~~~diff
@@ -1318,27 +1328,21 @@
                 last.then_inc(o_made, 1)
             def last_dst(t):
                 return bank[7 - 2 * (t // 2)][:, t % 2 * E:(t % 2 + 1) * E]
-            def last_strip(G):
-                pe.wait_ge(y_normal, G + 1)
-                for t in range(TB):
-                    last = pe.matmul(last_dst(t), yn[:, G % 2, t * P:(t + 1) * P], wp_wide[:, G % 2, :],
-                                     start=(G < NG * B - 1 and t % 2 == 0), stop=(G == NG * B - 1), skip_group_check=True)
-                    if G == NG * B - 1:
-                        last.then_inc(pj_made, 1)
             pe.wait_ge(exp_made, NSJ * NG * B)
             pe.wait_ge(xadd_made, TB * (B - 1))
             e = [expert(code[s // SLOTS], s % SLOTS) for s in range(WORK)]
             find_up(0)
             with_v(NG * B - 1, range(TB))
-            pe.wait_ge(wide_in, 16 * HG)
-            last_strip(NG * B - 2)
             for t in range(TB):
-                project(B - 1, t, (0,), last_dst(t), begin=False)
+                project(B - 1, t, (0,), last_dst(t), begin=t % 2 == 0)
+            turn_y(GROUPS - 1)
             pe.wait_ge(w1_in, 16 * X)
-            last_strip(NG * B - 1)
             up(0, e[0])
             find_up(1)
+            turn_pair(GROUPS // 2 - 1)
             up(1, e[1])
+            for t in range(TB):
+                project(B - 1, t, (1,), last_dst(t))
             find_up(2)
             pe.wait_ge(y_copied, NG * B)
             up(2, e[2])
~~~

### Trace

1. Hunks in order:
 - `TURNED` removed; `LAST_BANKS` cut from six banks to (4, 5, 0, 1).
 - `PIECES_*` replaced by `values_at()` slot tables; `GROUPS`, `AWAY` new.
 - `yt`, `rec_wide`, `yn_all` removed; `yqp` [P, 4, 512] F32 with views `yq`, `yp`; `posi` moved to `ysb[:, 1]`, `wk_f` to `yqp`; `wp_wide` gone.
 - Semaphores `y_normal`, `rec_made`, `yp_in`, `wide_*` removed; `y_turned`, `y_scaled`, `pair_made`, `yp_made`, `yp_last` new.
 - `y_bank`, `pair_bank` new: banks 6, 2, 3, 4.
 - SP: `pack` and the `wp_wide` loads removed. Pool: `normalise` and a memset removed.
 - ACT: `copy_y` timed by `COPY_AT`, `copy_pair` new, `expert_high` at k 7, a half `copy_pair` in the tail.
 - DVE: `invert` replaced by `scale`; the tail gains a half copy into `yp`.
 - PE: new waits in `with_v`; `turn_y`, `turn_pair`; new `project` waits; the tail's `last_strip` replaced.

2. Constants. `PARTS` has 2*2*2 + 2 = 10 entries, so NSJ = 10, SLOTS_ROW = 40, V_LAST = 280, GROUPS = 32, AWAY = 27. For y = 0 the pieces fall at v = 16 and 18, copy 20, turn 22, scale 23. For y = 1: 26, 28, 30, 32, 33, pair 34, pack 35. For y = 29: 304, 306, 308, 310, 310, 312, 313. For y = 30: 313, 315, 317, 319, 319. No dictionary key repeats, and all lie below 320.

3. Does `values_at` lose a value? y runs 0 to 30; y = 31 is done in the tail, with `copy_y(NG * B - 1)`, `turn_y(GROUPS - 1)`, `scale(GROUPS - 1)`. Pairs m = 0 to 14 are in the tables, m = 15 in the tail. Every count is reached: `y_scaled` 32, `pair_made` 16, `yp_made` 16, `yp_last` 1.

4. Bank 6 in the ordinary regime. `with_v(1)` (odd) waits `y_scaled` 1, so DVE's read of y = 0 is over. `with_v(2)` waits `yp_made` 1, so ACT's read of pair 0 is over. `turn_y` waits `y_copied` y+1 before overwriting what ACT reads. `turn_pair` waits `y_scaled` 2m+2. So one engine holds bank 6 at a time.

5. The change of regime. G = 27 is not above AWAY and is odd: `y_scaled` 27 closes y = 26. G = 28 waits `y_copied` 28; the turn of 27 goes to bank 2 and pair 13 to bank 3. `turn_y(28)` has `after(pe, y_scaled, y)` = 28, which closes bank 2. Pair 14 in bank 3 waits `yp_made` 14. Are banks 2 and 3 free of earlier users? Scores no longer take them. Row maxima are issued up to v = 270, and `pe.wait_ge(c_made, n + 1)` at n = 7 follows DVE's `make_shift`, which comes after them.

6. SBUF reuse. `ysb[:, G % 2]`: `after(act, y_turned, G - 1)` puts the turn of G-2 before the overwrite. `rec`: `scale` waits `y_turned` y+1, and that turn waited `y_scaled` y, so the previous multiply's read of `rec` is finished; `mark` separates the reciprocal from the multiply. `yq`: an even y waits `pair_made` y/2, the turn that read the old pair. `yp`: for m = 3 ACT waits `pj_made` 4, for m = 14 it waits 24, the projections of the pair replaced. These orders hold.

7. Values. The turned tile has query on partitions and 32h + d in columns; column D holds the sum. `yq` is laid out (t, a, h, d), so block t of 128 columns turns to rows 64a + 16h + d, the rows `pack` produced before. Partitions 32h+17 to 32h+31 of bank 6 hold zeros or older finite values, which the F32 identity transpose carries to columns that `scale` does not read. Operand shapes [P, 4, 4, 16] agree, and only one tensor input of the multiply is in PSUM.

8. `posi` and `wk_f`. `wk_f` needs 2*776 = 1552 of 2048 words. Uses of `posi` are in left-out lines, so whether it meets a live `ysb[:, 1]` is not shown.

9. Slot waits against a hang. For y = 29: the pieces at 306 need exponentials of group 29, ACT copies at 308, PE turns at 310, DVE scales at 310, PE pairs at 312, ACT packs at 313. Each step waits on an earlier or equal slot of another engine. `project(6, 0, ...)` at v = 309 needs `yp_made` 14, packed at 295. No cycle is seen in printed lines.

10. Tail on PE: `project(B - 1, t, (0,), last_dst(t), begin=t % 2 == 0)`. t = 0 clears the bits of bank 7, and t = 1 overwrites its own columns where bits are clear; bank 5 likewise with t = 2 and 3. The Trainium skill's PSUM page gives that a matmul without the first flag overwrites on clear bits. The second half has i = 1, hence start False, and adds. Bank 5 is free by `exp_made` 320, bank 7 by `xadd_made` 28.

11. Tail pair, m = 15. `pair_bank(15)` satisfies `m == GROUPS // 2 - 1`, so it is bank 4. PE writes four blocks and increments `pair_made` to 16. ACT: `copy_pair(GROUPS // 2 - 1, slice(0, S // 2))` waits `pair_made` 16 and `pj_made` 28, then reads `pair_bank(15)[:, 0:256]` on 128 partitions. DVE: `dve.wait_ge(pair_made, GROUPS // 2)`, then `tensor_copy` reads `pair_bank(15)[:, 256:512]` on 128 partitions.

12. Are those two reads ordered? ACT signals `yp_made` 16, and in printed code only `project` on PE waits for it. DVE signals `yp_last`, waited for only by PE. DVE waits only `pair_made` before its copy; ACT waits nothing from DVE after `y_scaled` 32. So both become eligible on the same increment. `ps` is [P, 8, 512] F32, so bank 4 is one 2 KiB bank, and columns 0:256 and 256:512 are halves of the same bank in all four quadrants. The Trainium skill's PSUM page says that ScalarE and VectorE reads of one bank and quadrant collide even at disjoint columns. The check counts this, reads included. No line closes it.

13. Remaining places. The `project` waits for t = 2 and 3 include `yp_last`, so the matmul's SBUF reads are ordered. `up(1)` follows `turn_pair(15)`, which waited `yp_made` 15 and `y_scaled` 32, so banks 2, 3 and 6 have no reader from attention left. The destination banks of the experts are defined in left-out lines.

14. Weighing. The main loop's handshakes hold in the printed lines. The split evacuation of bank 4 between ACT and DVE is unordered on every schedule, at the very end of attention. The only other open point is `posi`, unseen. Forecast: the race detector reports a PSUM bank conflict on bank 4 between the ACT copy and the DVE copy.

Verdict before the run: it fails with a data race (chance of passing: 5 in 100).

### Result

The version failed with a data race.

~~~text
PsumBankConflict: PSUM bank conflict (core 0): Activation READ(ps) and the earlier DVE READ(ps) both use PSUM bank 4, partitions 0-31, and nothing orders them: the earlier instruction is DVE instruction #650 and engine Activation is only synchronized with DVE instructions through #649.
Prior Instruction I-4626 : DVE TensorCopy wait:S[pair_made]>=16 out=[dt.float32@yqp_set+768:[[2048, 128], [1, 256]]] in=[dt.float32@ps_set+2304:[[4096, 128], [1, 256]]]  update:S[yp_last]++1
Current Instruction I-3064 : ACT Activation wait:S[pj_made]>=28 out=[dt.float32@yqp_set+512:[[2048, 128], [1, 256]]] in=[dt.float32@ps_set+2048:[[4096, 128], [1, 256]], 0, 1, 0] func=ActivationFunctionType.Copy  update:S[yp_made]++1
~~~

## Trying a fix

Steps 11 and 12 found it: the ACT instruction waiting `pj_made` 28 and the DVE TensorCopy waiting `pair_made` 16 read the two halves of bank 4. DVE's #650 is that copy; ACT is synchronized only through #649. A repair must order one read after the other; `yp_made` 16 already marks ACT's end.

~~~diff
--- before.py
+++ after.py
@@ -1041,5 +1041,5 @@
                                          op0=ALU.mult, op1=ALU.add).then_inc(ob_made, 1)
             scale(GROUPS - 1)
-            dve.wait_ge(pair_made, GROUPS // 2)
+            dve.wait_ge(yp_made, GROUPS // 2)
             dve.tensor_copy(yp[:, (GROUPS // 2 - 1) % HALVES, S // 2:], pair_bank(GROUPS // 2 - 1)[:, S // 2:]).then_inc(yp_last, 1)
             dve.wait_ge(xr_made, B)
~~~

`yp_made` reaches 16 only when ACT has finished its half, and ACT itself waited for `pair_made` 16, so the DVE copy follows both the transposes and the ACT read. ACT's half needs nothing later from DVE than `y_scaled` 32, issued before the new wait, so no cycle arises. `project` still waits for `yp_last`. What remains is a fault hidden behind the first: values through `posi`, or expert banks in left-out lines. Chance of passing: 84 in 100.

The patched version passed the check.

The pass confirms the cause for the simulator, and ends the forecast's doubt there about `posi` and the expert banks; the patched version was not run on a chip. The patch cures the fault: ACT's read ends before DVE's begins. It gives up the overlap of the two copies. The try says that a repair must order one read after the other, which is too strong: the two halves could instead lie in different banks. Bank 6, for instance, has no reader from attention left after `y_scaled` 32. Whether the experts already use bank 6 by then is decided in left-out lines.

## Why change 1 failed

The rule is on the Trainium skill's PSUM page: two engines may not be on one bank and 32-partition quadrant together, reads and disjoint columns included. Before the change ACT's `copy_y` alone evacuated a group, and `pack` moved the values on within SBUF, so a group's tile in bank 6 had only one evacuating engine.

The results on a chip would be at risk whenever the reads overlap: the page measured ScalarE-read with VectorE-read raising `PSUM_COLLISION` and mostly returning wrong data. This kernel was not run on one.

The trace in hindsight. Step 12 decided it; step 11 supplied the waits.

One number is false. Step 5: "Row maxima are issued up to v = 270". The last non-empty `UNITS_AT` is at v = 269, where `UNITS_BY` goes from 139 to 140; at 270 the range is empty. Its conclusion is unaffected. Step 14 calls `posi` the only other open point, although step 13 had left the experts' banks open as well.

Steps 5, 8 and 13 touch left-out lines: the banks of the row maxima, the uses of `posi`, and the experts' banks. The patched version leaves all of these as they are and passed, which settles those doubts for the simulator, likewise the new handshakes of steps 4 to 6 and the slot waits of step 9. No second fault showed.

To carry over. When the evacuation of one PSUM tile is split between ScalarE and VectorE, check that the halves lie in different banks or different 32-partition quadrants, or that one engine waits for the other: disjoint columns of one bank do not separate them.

...

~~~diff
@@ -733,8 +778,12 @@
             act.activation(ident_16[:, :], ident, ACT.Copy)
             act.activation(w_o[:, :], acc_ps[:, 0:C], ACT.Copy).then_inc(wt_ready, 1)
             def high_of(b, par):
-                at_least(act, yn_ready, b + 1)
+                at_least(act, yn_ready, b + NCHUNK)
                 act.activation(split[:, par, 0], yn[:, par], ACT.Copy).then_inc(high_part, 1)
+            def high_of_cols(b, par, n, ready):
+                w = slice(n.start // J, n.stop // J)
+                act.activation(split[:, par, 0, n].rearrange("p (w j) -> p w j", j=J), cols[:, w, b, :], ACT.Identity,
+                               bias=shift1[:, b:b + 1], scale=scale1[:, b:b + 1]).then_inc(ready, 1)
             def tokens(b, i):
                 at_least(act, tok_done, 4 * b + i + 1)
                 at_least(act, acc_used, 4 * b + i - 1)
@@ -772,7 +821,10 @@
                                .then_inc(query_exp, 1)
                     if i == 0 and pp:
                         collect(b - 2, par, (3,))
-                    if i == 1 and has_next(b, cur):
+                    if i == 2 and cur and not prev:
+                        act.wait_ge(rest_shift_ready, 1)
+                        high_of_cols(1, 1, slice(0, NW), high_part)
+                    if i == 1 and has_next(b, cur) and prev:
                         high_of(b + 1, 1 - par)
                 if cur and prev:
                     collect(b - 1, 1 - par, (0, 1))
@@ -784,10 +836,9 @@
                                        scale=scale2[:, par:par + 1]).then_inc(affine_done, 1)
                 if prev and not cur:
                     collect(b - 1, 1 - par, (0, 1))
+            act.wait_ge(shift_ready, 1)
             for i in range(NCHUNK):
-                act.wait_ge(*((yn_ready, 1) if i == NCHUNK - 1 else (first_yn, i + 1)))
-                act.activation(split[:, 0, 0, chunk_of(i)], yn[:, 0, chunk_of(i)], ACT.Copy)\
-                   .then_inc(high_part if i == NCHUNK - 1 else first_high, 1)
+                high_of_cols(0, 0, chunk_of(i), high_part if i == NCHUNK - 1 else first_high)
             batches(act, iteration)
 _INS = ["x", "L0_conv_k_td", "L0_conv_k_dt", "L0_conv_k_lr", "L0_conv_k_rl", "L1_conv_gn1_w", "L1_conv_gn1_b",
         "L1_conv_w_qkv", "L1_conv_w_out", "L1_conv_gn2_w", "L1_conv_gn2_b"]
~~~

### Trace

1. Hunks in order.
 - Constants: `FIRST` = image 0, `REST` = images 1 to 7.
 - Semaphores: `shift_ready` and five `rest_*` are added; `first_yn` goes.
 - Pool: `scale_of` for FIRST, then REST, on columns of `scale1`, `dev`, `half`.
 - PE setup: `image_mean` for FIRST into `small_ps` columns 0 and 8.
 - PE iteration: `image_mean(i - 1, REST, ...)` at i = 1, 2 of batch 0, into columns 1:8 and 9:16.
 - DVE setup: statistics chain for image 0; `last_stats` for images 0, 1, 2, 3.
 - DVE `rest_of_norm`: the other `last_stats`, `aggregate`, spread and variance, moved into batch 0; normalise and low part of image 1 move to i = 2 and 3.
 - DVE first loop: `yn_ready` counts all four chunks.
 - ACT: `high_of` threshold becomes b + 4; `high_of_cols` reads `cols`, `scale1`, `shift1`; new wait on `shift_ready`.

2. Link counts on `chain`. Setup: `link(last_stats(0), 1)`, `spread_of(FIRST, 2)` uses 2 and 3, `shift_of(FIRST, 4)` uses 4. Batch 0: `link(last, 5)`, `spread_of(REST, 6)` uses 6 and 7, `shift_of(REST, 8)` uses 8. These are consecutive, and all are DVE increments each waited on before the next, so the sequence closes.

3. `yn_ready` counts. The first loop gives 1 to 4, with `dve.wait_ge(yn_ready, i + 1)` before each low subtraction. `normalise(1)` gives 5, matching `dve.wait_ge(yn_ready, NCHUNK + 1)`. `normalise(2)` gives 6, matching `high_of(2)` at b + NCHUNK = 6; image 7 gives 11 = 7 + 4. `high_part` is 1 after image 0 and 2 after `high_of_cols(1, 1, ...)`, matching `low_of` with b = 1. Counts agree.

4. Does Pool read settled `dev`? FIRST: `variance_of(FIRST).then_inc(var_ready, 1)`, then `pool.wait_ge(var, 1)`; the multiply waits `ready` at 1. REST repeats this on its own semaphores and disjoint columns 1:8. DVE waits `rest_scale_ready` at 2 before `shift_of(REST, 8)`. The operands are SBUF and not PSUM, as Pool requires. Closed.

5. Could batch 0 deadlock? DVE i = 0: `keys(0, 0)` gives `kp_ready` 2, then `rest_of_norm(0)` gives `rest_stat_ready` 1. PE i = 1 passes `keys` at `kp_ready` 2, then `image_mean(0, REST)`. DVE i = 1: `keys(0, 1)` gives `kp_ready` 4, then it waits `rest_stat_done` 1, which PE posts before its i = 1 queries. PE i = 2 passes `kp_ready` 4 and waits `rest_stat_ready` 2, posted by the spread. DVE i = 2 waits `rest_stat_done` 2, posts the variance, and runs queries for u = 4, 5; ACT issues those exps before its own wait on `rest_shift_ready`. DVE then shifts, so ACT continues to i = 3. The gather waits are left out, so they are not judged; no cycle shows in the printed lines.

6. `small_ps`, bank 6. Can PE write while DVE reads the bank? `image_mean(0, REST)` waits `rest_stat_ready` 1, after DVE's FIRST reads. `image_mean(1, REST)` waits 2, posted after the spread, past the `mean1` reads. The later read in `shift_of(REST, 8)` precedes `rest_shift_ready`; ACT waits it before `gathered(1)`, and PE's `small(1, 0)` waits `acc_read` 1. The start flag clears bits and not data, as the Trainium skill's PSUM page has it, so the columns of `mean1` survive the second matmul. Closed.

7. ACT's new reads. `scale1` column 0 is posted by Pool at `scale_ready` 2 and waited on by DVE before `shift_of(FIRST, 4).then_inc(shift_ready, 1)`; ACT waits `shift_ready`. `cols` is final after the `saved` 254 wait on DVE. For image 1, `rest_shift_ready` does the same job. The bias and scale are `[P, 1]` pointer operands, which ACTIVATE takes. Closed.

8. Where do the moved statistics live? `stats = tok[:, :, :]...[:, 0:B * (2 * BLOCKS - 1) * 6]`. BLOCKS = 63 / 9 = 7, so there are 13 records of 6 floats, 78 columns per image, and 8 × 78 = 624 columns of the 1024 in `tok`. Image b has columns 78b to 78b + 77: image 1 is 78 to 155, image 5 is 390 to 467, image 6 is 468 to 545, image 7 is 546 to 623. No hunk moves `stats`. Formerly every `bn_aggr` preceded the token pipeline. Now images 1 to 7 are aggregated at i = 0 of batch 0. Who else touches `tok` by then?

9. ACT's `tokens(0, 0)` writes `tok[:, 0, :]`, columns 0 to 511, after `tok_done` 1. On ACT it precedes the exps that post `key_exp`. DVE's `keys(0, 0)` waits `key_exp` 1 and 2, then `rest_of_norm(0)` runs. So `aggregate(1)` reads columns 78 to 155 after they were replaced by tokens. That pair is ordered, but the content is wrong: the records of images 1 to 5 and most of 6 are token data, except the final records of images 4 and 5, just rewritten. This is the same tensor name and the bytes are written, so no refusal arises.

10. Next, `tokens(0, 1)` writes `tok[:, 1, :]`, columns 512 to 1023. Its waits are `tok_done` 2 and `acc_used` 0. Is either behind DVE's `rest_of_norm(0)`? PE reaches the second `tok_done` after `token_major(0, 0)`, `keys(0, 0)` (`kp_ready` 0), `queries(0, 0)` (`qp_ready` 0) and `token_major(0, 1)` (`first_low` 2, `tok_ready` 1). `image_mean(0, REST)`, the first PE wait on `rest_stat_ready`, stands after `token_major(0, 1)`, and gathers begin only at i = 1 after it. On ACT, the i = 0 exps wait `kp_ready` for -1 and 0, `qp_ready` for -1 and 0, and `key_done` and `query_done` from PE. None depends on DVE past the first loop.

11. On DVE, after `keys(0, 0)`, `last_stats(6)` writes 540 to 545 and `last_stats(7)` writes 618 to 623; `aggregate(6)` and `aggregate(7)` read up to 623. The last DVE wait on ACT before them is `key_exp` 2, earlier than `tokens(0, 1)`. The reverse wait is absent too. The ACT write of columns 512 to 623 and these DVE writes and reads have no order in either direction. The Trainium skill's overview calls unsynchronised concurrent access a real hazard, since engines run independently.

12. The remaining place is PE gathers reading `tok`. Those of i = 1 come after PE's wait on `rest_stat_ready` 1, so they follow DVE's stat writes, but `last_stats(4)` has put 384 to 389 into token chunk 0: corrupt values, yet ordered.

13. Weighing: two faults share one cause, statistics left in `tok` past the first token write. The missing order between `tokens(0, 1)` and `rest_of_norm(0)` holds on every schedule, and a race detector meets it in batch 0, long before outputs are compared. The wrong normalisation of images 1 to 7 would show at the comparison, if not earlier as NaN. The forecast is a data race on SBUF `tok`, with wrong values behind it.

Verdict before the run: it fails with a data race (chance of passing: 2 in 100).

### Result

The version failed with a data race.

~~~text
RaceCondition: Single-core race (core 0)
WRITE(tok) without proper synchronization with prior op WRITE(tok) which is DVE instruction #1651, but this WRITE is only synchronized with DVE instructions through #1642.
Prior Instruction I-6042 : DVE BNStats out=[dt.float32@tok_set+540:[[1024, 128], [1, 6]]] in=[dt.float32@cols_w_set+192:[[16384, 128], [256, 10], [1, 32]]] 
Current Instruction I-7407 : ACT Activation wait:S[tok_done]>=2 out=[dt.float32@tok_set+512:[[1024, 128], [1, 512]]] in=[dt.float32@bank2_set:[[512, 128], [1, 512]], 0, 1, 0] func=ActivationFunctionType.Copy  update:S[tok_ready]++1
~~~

**Task requirements**
Reproduce, word for word and in full, only the lines above that start at the line with "5. Could batch" and run through the line with "7. ACT's new", both ends included.

**Response to this task**
5. Could batch 0 deadlock? DVE i = 0: `keys(0, 0)` gives `kp_ready` 2, then `rest_of_norm(0)` gives `rest_stat_ready` 1. PE i = 1 passes `keys` at `kp_ready` 2, then `image_mean(0, REST)`. DVE i = 1: `keys(0, 1)` gives `kp_ready` 4, then it waits `rest_stat_done` 1, which PE posts before its i = 1 queries. PE i = 2 passes `kp_ready` 4 and waits `rest_stat_ready` 2, posted by the spread. DVE i = 2 waits `rest_stat_done` 2, posts the variance, and runs queries for u = 4, 5; ACT issues those exps before its own wait on `rest_shift_ready`. DVE then shifts, so ACT continues to i = 3. The gather waits are left out, so they are not judged; no cycle shows in the printed lines.

6. `small_ps`, bank 6. Can PE write while DVE reads the bank? `image_mean(0, REST)` waits `rest_stat_ready` 1, after DVE's FIRST reads. `image_mean(1, REST)` waits 2, posted after the spread, past the `mean1` reads. The later read in `shift_of(REST, 8)` precedes `rest_shift_ready`; ACT waits it before `gathered(1)`, and PE's `small(1, 0)` waits `acc_read` 1. The start flag clears bits and not data, as the Trainium skill's PSUM page has it, so the columns of `mean1` survive the second matmul. Closed.

7. ACT's new reads. `scale1` column 0 is posted by Pool at `scale_ready` 2 and waited on by DVE before `shift_of(FIRST, 4).then_inc(shift_ready, 1)`; ACT waits `shift_ready`. `cols` is final after the `saved` 254 wait on DVE. For image 1, `rest_shift_ready` does the same job. The bias and scale are `[P, 1]` pointer operands, which ACTIVATE takes. Closed.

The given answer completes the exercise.